Паи Швара, вероятно, не слышал его, а брат спросил:
— Что не кипит?
— Вода. Вода для кофе.
— Ах, вот что! Пан директор не пьет, ты не пьешь, так что же вы варите? Если не капусту, значит, глинтвейн? — рассмеялся младший Махонь.
«Выскочка!» Кадильница выпустила дым.
— Какой там глинтвейн! Нет, нет! Зря искушаешь, — замахал старший брат тощими руками.
— Я бы на вашем месте не смеялся, пан… как вас там… Если так пойдет дальше, однажды мы проснемся и не увидим даже вашей пресловутой капусты. Дело это серьезное. Риса я уже целую вечность не видел, о шоколаде просто надо забыть, мы, пан… мм… катимся вниз, и никто не скажет — куда. Я, во всяком случае не знаю.
— Война.
«Зачем ты споришь с выскочкой?» — предостерег внутренний голос, но Швара не мог удержаться.
— Все валят на войну, и все на нее ссылаются. Решительно все. А разве я ее начал? Если я ее не начинал, почему я должен во всем себя ограничивать?
— Хорош!
— Что вы изволили заметить?
— Хорош!
— Вот как! Вы слышите? — Швара сунул в рот сигару, ища взглядом поддержки у старшего Махоня. Но тот встал и вышел в кухню.
— Вы не желаете понять простейших вещей. Во время войны все должны приносить жертвы. Вы жертвуете рисом и шоколадом. А солдат на фронте жертвует жизнью. Да, жизнью, потому что это война, пан Швара…
— Неслыханная зависимость! Что у меня общего с солдатами? С кем вы меня сравнили? Пан Махонь! Не угодно ли вам пожаловать сюда! Ваш брат говорит мне ужасные вещи! — восклицал Швара, заметавшись в кресле Гекша.

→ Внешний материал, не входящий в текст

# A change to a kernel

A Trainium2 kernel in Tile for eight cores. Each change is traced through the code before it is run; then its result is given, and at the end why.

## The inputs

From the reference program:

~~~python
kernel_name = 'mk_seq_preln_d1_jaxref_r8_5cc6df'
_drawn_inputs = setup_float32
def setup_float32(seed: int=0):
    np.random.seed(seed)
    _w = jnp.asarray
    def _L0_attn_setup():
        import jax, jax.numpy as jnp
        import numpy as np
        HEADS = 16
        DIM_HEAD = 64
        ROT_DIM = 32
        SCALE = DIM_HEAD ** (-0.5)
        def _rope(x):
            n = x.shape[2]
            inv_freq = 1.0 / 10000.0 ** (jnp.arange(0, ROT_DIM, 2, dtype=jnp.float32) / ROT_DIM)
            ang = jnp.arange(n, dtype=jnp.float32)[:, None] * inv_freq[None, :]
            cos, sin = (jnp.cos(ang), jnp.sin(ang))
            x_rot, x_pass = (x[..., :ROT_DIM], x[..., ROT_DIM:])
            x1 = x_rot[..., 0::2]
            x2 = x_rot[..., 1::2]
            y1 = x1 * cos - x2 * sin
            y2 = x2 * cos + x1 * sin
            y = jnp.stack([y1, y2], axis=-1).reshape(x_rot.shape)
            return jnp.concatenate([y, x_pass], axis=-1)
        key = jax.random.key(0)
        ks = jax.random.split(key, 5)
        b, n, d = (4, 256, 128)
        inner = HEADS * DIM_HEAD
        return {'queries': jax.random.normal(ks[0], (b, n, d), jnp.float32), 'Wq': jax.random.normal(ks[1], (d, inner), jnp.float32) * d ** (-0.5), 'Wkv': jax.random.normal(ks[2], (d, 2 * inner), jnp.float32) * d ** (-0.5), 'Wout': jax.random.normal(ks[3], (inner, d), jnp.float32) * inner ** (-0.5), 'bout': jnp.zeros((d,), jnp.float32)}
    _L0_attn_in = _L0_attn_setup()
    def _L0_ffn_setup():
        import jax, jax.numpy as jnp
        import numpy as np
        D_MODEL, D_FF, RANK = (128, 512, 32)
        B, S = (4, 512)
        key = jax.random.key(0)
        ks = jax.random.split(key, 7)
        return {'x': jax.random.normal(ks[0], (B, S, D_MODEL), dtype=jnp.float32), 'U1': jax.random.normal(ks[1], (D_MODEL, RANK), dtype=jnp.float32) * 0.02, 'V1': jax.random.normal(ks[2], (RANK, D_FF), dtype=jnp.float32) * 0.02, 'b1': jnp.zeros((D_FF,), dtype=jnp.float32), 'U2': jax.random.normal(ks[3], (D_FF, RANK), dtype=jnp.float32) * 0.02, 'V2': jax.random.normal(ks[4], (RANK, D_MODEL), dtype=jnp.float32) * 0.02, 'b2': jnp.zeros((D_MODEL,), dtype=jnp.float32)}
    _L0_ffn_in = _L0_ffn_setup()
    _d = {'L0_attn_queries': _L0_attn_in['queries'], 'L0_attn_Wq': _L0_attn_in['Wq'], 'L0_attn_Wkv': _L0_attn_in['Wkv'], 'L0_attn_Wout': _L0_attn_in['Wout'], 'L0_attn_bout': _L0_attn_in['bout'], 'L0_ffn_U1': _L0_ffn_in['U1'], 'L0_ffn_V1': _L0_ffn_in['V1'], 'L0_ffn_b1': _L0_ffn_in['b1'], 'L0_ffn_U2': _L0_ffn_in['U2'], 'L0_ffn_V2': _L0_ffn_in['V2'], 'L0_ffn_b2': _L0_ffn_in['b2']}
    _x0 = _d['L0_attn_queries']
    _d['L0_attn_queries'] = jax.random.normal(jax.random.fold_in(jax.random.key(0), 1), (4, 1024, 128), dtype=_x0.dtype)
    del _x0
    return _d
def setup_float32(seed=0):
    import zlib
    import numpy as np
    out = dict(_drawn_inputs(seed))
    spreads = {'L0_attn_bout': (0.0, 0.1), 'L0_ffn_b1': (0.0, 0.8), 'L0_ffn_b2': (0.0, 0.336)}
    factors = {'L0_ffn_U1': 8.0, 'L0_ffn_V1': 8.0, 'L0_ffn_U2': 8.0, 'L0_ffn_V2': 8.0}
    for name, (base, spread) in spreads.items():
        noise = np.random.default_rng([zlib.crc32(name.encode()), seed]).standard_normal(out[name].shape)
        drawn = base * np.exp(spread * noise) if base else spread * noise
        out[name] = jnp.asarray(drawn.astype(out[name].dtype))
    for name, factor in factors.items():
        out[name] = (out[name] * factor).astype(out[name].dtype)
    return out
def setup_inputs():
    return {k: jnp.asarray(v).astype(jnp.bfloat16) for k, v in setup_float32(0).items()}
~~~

— Вода кипит. Я мелю кофе.
— Да, — беспомощно произнес Швара. Только теперь он осознал свое положение.
— Сейчас война, пан Швара. Стреляют даже в Правно. Нельзя закрывать глаза на такие факты.
— Вы говорите об этом типе? Я и фамилии его не знаю. Мне-то какое до него дело? Вообще какое мне дело до всего этого? Пан Махонь, не угодно ли вам пожаловать сюда? Ваш братец…
— Я мелю кофе.
— Вот как…
— Я сейчас из больницы. Раненому жандарму плохо. Раздроблена кость ниже колена. Врачи говорят, что надо подождать несколько часов и, если состояние больного не улучшится, ногу ампутируют. Вы думаете, пан Швара, легко пожертвовать ногой?
— Я ничего не думаю, решительно ничего, а если бы и думал, то вам-то какое до этого дело?
Швара бросил разъяренный взгляд в сторону кухни. Брат Махоня продолжал все с той же настойчивостью:
— Преступник до сих пор не пойман. Он бежал. Во всех этих событиях много неясного. Вы, например, ни разу не задавались вопросом, почему Ремеш стрелял?
«Нет! — холодно сказал Швара, окутываясь облаком дыма. — Он все больше наглеет. Почему я не ухожу? Ужасно!»
— Мы говорили об этом с паном Куницем в машине. Почему Ремеш стрелял? К нему пришли сделать обыск, ничего больше. Пан Куниц думал, что обыск мог бы прояснить происшествие с фрау Киршнер. Это была очень хорошая догадка с его стороны. Пан Куниц вообще очень догадливый человек. И он попал в самую точку. Ремеш стрелял, думая, что пришли его арестовать. Тут я согласен с Куницем, но… вам я могу, конечно, сказать, вы человек, достойный доверия…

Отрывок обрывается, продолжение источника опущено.